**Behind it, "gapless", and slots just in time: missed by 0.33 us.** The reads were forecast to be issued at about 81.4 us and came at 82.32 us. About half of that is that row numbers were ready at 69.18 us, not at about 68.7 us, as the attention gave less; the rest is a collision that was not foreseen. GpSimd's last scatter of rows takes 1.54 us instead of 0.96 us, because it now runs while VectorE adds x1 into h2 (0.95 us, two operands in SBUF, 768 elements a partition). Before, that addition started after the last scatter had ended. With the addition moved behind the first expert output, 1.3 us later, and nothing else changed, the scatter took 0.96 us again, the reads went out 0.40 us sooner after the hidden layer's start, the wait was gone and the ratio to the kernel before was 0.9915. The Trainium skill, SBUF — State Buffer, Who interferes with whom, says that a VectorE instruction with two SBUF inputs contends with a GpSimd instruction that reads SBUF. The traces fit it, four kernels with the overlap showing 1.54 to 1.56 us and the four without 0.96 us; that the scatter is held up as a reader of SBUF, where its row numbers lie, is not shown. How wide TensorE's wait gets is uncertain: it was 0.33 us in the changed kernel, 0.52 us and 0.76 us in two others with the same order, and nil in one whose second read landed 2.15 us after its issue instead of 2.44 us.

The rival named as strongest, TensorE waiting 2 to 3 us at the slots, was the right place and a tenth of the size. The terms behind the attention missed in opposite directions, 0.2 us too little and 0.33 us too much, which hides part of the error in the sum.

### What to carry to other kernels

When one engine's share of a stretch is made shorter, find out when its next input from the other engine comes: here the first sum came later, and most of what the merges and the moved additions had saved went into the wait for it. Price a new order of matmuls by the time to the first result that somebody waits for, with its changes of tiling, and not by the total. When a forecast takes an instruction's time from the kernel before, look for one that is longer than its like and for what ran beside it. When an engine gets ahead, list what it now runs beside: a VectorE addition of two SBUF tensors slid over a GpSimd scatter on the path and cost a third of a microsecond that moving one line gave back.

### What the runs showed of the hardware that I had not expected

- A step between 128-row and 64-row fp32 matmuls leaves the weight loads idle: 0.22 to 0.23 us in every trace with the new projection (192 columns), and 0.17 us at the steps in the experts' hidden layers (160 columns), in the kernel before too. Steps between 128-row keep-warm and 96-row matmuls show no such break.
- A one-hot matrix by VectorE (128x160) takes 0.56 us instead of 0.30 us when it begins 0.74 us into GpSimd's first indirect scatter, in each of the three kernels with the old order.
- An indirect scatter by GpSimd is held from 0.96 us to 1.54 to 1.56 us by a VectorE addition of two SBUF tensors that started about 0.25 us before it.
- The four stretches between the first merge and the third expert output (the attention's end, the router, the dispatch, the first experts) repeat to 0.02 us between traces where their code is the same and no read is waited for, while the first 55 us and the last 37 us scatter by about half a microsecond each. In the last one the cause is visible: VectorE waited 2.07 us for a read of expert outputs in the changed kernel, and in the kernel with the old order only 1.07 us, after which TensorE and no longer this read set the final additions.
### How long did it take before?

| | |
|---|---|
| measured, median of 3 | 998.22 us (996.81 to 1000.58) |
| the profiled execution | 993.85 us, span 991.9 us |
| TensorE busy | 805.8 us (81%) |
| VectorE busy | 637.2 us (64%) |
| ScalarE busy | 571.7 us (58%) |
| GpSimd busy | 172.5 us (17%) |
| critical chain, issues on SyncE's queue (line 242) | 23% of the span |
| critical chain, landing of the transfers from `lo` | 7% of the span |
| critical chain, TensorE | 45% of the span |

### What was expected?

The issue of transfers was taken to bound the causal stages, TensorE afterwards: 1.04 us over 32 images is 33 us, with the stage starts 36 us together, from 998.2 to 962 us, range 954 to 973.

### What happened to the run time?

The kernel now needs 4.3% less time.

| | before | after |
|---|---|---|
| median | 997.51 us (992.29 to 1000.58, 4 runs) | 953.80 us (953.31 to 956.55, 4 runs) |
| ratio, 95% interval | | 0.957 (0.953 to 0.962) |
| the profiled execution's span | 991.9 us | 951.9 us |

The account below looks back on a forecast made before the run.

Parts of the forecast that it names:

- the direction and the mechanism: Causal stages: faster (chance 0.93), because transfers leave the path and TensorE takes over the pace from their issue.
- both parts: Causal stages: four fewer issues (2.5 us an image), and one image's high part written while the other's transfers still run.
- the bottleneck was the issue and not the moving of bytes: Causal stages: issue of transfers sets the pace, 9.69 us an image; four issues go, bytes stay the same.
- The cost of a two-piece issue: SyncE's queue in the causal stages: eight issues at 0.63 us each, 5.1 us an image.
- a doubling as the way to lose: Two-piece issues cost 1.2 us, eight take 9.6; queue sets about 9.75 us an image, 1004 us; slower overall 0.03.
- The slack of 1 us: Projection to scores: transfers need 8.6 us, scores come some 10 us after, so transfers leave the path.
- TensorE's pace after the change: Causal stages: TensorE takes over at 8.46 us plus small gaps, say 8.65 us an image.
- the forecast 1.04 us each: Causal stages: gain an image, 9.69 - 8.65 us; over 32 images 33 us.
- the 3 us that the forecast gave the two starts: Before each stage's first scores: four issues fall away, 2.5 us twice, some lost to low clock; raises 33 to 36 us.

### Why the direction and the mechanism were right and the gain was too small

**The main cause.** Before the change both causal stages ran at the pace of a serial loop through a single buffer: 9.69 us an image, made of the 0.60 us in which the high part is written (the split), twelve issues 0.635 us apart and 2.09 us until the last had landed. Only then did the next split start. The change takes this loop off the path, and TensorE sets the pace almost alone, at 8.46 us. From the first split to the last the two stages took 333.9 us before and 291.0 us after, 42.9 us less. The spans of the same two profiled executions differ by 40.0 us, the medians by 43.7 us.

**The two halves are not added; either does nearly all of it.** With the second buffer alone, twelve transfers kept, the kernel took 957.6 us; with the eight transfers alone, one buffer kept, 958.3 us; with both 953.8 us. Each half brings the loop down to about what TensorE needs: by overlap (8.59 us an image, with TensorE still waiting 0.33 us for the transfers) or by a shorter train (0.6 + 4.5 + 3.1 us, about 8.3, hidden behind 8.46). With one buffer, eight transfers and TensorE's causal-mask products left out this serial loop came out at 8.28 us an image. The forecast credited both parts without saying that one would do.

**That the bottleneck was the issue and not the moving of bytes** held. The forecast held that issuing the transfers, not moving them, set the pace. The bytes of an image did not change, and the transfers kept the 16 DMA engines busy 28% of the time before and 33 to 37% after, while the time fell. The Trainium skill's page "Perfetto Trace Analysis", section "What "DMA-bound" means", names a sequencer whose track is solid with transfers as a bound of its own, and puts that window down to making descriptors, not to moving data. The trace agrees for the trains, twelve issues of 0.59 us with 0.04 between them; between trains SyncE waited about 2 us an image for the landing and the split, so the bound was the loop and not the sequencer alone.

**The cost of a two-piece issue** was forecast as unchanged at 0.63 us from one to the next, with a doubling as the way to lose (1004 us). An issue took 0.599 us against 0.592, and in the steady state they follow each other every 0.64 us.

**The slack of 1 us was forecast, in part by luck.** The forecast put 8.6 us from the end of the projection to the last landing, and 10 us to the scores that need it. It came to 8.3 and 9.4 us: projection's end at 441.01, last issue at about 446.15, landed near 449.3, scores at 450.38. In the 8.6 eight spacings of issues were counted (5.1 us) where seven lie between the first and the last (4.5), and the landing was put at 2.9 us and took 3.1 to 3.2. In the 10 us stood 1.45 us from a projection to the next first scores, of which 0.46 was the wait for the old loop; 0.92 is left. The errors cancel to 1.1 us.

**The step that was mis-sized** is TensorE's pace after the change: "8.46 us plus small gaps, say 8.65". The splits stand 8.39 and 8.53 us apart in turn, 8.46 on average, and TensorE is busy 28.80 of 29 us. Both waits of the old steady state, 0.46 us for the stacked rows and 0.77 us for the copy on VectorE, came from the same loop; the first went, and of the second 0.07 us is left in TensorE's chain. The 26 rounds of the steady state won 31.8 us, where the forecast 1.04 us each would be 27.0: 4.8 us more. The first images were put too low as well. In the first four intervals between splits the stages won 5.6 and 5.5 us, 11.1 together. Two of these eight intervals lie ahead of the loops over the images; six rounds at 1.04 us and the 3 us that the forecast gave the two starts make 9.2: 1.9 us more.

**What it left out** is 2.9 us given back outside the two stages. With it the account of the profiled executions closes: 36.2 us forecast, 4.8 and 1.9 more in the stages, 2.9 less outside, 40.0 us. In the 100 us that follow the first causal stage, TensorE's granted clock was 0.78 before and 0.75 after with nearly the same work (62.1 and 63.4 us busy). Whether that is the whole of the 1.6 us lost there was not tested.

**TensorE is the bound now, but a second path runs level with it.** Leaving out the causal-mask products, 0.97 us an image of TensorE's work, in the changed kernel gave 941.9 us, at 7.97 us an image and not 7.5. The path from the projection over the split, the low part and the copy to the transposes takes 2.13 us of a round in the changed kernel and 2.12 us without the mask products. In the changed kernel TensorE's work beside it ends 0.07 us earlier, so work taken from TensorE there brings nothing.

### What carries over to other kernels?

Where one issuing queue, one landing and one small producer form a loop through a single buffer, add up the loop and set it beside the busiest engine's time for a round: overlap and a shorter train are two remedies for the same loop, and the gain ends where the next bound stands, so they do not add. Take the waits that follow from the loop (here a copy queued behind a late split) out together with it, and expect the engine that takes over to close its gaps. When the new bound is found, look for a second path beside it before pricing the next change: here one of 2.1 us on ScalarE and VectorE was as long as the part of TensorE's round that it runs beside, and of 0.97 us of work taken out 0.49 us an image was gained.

-.-.-

**Your goal**: The required output is the line holding "there brings nothing." plus every line after it in the data, reproduced exactly.

**Your response**:
**TensorE is the bound now, but a second path runs level with it.** Leaving out the causal-mask products, 0.97 us an image of TensorE's work, in the changed kernel gave 941.9 us, at 7.97 us an image and not 7.5. The path from the projection over the split, the low part and the copy to the transposes takes 2.13 us of a round in the changed kernel and 2.12 us without the mask products. In the changed kernel TensorE's work beside it ends 0.07 us earlier, so work taken from TensorE there brings nothing.

### What carries over to other kernels?

Where one issuing queue, one landing and one small producer form a loop through a single buffer, add up the loop and set it beside the busiest engine's time for a round: overlap and a shorter train are two remedies for the same loop, and the gain ends where the next bound stands, so they do not add. Take the waits that follow from the loop (here a copy queued behind a late split) out together with it, and expect the engine that takes over to close its gaps. When the new bound is found, look for a second path beside it before pricing the next change: here one of 2.1 us on ScalarE and VectorE was as long as the part of TensorE's round that it runs beside, and of 0.97 us of work taken out 0.49 us an image was gained.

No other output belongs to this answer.